At the time, it was the second-largest restaurant deal of 2021, second only to the $801 million bankrupt sale of NPC International to franchisees of Wendy’s and Flynn Restaurant Group (the largest in 2021 was l purchase of Firehouse Subs by RBI for $1 billion). Soon, the FAT Brands portfolio grew to 14 brands with the addition of Round Table Pizza, Marble Slab Creamery, Great American Cookies, Pretzelmaker and Hot Dog on a Stick.

Two months later, FAT Brands announced an agreement to purchase a sports bar Twin Peaks for $300 million, and two months later struck a deal to buy Fazoli’s for $130 million. The company ended the timeline with a $20 million acquisition of Native wings and grills of 23 units.

In total, FAT Brands spent nearly $900 million in five months. By the end of the year, it had a platform with 17 concepts, 2,300 franchised and company-operated locations worldwide, and system-wide sales of approximately $2.3 billion. dollars.
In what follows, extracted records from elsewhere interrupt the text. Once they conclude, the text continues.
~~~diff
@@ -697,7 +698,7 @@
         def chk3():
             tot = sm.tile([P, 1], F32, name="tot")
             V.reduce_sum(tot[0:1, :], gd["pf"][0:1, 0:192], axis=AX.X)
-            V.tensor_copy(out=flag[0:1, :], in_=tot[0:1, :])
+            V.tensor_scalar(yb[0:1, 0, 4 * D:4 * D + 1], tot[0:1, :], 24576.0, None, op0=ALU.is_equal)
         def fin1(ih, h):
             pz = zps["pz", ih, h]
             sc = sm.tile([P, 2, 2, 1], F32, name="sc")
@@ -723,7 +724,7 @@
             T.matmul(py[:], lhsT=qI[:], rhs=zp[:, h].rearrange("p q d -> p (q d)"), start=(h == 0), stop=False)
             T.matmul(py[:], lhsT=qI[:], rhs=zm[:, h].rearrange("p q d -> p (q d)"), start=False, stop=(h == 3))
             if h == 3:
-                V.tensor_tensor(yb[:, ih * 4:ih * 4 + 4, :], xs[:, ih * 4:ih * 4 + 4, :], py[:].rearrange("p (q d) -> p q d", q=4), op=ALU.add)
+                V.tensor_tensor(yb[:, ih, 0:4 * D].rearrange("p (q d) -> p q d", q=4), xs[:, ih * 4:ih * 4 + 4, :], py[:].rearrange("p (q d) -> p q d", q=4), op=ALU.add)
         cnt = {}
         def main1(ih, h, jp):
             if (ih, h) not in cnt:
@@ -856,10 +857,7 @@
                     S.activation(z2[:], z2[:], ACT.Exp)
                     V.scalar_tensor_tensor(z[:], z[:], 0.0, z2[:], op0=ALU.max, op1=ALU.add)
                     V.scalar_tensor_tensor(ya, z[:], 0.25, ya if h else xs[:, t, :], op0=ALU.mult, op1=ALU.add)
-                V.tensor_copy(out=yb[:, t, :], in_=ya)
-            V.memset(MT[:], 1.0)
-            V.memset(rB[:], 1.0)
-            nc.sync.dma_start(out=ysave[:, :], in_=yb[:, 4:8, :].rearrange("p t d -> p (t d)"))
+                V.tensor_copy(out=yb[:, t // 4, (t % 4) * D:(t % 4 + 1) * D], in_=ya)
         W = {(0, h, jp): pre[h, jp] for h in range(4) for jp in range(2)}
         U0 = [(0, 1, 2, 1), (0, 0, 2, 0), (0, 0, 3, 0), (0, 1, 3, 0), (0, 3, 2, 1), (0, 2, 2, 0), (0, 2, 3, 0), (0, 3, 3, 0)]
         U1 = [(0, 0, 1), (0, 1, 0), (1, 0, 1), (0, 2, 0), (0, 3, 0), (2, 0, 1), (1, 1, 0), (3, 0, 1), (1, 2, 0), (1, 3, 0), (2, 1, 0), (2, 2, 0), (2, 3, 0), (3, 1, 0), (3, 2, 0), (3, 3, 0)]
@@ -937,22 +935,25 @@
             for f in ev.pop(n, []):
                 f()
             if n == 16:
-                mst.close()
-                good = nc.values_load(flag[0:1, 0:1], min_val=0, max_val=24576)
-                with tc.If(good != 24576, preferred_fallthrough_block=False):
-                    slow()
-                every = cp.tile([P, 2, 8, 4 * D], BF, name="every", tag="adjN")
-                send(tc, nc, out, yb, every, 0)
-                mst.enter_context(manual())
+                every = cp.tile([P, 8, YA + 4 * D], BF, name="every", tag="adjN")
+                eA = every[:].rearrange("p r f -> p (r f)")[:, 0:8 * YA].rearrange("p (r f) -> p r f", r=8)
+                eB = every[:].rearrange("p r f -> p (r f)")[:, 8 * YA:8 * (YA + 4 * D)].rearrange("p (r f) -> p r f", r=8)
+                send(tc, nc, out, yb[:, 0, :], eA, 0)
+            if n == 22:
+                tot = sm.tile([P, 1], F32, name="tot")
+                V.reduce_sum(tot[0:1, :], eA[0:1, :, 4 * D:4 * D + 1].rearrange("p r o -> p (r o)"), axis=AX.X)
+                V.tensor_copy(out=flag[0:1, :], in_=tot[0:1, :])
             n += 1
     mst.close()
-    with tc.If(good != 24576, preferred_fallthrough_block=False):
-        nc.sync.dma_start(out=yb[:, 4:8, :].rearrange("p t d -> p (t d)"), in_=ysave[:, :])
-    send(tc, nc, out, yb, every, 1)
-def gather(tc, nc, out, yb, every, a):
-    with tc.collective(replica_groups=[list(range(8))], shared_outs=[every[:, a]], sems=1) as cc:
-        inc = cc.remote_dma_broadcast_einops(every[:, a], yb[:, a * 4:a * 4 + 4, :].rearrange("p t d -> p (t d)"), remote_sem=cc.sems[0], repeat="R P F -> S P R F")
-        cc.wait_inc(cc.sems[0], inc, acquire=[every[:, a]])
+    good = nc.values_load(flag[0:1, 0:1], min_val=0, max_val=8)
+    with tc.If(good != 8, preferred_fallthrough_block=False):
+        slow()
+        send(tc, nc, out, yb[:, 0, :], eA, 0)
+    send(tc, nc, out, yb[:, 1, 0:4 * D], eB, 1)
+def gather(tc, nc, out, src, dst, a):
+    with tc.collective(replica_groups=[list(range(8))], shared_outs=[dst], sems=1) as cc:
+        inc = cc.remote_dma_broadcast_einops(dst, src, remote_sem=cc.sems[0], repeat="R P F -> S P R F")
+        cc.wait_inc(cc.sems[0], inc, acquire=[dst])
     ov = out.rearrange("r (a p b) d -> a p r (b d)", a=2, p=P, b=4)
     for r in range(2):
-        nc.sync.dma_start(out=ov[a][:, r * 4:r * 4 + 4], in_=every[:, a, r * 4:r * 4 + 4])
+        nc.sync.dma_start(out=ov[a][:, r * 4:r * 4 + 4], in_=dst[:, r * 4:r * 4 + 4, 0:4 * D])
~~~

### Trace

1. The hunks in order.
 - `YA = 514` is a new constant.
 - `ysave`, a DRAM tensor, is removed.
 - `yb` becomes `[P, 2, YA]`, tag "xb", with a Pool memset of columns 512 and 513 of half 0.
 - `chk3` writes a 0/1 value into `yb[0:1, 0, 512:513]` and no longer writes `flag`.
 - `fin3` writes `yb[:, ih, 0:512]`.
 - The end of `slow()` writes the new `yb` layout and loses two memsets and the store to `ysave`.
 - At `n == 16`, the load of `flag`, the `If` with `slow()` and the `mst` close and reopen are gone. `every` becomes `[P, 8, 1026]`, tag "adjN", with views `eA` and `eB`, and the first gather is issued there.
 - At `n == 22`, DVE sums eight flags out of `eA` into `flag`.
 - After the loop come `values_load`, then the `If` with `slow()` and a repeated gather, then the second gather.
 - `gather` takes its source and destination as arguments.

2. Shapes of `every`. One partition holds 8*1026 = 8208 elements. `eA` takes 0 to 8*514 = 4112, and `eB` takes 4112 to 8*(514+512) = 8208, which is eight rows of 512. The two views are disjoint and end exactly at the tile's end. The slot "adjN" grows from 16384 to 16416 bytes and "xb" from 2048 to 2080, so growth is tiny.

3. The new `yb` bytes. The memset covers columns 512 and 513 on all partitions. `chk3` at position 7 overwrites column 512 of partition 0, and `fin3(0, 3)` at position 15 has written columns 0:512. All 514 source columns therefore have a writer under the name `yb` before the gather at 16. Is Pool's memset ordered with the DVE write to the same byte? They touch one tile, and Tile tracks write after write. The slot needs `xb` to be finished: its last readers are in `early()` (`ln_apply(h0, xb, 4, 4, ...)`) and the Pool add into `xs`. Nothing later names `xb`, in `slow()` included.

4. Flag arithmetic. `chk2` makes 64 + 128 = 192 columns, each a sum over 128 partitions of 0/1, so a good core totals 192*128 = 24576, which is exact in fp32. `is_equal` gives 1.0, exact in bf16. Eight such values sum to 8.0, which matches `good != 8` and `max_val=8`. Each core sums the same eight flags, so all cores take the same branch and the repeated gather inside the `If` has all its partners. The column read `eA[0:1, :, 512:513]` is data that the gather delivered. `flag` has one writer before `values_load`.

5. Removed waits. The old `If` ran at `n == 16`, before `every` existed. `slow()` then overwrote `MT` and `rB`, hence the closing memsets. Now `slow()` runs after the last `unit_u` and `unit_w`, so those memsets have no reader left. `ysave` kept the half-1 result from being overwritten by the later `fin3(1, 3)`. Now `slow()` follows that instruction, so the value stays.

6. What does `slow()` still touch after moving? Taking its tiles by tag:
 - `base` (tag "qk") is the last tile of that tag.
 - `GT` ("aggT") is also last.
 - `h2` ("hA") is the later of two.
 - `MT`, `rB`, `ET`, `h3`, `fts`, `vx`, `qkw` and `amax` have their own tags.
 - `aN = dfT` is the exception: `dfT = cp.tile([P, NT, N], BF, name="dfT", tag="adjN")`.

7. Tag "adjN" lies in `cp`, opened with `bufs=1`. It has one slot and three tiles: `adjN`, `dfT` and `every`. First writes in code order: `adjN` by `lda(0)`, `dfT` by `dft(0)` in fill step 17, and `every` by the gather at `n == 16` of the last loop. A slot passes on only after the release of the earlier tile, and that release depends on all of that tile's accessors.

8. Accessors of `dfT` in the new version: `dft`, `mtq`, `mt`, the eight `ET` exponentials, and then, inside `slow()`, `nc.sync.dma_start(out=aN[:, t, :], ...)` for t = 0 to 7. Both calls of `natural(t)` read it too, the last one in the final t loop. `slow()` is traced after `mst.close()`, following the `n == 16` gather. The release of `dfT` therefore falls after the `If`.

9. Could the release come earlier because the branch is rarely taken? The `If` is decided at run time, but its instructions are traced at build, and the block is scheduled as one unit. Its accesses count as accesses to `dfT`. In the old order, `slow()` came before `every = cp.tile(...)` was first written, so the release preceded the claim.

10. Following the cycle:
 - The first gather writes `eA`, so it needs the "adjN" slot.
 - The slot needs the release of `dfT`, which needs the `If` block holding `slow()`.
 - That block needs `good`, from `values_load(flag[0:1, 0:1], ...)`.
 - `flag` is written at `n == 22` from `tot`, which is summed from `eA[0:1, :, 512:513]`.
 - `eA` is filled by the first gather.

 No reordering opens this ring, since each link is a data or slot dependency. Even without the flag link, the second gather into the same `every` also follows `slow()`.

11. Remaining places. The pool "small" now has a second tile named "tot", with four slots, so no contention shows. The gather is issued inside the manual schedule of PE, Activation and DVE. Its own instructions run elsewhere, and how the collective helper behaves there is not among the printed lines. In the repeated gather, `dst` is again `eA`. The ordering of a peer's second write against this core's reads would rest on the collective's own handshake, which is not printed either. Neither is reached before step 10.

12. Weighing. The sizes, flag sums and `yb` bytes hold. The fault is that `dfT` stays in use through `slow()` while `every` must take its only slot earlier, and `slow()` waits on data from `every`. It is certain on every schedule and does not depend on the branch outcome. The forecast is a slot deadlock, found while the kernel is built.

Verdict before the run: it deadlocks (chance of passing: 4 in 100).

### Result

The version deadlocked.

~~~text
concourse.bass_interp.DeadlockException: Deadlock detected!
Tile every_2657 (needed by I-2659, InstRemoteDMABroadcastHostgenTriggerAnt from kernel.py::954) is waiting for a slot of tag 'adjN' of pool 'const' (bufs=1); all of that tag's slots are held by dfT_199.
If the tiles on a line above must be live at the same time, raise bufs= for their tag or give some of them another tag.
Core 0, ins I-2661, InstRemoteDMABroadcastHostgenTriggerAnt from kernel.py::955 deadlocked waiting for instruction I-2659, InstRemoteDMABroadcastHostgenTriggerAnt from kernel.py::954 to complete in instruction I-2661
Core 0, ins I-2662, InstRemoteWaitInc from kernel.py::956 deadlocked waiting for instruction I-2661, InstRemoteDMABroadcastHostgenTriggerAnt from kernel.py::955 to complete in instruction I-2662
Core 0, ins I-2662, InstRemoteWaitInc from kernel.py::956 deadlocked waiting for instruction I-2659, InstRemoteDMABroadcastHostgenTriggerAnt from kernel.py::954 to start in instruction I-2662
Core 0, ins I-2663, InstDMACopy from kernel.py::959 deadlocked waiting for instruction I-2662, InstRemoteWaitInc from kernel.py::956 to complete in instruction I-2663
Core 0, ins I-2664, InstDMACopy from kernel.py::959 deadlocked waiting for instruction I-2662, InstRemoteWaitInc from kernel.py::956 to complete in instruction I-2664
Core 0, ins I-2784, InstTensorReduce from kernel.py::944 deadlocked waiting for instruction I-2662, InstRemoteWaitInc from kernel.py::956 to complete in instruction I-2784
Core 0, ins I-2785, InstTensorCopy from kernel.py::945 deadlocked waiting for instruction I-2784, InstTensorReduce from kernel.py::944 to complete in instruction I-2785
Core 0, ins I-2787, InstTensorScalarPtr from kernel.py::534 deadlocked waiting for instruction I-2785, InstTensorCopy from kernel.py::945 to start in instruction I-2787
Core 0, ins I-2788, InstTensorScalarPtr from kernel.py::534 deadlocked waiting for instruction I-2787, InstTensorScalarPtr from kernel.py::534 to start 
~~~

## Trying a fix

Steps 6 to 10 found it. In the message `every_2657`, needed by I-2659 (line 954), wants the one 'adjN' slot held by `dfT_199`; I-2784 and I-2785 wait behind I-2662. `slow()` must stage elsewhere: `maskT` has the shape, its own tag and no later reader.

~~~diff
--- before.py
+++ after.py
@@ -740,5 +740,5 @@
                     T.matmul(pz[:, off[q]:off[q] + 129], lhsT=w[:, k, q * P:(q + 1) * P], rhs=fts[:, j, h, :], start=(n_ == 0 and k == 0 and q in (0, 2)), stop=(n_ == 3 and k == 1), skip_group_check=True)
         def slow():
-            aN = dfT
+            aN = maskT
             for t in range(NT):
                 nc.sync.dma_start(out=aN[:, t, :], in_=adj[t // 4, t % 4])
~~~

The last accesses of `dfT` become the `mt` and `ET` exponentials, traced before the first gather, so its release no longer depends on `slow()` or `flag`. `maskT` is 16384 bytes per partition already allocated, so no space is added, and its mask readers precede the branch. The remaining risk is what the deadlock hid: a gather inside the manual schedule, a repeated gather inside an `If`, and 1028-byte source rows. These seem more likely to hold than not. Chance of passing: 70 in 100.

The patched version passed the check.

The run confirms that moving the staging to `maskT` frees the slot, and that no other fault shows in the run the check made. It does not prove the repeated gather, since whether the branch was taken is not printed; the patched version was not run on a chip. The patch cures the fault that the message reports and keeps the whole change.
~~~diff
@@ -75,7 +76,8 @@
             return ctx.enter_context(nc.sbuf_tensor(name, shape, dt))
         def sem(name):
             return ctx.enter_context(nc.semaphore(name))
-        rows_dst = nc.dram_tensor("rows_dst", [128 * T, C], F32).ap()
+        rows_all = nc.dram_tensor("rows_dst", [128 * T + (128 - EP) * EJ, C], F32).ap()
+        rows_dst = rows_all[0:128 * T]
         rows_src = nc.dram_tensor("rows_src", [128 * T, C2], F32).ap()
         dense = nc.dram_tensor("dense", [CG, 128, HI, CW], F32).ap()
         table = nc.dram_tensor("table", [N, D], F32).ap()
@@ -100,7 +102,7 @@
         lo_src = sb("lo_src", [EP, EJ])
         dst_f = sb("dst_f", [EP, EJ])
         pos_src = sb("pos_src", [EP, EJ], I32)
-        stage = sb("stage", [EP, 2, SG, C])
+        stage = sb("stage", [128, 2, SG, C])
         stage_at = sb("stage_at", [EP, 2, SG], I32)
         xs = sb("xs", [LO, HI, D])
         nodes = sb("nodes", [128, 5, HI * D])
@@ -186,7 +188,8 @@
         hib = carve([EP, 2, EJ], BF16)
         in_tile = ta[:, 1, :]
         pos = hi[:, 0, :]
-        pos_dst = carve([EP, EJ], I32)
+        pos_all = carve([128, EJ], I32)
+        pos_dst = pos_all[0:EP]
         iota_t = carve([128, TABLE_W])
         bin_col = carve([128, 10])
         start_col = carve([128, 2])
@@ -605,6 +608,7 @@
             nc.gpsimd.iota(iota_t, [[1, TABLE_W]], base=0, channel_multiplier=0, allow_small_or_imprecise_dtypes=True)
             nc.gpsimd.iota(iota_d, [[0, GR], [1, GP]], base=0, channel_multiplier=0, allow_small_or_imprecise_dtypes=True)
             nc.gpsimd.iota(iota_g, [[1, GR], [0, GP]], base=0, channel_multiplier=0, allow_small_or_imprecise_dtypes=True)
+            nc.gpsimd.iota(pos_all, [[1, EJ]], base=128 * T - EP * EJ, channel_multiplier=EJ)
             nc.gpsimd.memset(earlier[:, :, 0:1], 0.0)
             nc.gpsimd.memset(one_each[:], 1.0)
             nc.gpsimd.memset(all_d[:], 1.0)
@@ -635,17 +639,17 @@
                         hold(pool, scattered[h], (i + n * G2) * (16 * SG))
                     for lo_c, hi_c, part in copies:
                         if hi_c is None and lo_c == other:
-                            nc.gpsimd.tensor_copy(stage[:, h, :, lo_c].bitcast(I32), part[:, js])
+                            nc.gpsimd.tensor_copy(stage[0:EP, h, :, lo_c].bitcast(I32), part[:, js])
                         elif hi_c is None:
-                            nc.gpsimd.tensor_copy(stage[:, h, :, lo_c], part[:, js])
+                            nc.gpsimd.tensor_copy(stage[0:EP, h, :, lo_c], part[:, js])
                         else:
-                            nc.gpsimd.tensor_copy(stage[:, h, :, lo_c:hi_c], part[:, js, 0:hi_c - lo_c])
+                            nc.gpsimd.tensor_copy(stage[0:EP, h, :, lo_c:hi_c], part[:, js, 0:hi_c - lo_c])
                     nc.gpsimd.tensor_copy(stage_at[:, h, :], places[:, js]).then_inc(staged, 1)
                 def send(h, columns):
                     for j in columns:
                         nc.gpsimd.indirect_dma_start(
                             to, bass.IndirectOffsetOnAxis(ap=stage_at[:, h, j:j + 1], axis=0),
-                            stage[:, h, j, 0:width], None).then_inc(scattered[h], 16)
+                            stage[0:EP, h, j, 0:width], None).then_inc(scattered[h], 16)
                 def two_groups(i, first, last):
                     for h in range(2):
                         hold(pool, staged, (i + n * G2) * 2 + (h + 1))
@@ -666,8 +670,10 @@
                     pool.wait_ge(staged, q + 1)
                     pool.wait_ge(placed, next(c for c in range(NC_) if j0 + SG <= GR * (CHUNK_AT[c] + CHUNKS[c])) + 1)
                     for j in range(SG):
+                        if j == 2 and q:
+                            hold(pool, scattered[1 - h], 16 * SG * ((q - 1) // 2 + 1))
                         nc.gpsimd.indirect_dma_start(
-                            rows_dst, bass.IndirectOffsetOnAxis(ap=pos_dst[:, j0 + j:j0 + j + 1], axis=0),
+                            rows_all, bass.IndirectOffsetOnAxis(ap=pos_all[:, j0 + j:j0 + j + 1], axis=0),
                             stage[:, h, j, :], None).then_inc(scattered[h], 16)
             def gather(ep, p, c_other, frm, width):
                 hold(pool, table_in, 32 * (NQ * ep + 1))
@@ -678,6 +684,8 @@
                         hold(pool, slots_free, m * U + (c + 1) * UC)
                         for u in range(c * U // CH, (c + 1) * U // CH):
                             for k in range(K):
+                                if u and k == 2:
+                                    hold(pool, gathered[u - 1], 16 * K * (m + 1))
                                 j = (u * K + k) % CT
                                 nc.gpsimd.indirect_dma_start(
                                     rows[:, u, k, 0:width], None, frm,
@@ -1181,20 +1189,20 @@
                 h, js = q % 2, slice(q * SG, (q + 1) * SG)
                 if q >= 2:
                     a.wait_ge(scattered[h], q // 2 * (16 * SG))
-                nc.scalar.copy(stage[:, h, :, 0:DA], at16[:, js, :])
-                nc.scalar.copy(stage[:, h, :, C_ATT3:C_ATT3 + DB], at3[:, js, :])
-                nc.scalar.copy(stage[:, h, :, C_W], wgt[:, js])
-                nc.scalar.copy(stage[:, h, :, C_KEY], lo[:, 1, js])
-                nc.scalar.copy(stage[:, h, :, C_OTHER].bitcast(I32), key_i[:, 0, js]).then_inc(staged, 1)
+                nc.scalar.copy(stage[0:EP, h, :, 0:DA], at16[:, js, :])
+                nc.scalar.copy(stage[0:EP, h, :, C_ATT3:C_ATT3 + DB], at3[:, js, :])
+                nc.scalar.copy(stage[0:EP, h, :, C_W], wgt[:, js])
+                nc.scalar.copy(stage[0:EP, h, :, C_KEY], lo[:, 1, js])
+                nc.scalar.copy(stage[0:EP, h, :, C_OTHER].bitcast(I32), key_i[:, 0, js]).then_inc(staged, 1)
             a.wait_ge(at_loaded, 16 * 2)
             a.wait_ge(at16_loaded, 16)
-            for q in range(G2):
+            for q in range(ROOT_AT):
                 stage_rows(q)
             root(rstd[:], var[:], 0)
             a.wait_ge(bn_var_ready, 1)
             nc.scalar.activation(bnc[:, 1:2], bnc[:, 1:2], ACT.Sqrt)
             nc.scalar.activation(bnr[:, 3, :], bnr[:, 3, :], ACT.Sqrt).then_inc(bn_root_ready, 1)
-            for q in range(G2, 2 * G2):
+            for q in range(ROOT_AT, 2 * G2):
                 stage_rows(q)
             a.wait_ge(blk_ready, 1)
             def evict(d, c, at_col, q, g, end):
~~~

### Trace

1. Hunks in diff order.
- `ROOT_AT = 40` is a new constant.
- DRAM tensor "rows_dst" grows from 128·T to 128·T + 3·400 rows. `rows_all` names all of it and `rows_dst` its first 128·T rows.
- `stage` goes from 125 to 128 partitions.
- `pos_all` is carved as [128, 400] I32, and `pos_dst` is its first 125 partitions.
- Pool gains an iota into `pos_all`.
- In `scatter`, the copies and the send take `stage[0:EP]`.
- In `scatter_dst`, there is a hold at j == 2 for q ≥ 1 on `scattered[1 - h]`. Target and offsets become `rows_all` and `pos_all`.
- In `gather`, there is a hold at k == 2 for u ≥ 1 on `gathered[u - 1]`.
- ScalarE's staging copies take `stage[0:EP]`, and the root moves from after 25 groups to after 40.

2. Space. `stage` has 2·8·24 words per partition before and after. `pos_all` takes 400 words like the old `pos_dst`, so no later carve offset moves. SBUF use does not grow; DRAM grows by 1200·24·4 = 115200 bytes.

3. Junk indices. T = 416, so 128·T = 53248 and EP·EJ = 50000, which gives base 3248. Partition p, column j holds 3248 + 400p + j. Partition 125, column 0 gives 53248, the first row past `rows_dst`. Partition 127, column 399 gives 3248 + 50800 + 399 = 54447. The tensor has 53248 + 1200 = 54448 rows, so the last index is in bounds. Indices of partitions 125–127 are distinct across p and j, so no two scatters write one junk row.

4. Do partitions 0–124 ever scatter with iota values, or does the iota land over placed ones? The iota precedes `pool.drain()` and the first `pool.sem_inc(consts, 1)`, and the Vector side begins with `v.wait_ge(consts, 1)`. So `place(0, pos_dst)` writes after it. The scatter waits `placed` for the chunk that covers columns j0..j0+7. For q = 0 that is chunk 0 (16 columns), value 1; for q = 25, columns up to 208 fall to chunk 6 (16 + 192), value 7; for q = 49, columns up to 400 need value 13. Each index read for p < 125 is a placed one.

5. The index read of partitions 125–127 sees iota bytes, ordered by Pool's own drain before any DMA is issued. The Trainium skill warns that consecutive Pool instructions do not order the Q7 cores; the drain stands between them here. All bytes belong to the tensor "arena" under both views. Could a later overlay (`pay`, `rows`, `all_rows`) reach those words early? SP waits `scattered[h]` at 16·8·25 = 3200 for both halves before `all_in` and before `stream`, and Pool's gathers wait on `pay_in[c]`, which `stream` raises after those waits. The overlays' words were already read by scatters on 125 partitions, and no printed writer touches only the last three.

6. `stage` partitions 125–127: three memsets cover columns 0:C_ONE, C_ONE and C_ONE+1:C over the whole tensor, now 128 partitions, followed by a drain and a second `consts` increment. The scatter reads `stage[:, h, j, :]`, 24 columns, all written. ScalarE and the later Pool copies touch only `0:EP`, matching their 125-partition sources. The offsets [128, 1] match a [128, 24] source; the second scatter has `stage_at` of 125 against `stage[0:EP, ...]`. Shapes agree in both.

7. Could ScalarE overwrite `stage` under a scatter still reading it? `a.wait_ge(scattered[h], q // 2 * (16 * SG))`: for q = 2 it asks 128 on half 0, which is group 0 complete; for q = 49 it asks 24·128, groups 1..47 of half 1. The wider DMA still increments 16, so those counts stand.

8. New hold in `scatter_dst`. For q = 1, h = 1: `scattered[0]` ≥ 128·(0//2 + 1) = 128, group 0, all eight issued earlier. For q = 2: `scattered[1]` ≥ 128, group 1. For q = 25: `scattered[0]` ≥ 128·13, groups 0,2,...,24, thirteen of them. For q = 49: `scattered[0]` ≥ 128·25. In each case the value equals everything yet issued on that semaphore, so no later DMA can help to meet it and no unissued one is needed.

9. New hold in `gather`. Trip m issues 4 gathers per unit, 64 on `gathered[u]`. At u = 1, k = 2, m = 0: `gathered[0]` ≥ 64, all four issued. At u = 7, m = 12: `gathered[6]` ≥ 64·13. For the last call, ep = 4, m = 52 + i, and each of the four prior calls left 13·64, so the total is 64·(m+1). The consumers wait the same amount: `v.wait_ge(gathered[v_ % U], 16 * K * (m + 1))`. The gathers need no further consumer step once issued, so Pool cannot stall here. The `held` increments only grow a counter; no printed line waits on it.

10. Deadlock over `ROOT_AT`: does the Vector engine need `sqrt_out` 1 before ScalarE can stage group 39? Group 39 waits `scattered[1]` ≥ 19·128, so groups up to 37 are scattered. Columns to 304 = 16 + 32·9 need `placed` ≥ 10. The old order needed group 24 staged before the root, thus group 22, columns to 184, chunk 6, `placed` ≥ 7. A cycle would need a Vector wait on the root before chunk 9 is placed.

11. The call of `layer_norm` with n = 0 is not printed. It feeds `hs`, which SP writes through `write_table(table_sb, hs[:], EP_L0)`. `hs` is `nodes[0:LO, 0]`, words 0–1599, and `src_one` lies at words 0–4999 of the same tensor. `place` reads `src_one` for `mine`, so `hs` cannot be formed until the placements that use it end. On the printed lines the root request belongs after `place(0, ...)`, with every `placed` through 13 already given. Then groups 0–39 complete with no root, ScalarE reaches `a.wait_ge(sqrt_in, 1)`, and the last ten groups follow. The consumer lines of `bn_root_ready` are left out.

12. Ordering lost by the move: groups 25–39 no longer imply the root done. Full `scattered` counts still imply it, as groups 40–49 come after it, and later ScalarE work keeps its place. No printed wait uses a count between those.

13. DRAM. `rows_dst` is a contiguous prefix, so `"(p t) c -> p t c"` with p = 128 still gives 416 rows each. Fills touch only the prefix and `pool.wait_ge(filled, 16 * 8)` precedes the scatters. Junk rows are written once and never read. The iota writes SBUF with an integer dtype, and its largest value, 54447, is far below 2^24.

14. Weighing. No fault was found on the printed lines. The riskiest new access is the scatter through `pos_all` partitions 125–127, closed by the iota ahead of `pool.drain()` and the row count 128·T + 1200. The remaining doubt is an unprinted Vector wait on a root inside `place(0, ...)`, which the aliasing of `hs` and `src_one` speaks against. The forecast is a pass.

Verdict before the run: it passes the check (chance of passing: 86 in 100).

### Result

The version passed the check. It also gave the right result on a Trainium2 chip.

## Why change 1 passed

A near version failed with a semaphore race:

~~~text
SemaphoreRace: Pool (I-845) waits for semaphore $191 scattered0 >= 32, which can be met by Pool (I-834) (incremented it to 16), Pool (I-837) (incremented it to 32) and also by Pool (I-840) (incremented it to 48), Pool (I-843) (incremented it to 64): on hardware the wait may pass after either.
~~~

The company operates in 40 countries and 48 states and partners with 800 franchisees, half of which are multi-unit operators. In addition to those 2,300 stores, FAT Brands claims a pipeline of about 800 restaurants that are expected to open in the next four to five years.

Before the end of 2021, the company spent $25 million in September 2020 to buy Johnny Rockets, a move that doubled FAT Brands’ footprint.

In 2004, Andy Wiederhorn pleaded guilty in U.S. District Court in Oregon to paying an illegal gratuity to an associate and filing a false tax return. He served 15 months in federal prison in Sheridan, Oregon, and paid a $2 million fine.

Andy Wiederhorn told The Times in 2017 that he “categorically denied doing anything intentionally wrong.”

“I’m very grateful for that. I felt like I paid the fine. I made time. I did everything I was supposed to do to make it go away and put it behind me,” he told the publication.

A shareholder lawsuit was also filed in 2021 against FAT Brands and Fog Cutter Capital Group. The lawsuit alleges that Fog Cutter used funds borrowed from FAT Brands to produce $27 million in multi-year cash advances. He claimed Fog Cutter owed FAT Brands $38.7 million and said the capital group forgave loans to Andy Wiederhorn before FAT Brands merged with the company. In January, a Delaware judge ruled the trial could continue.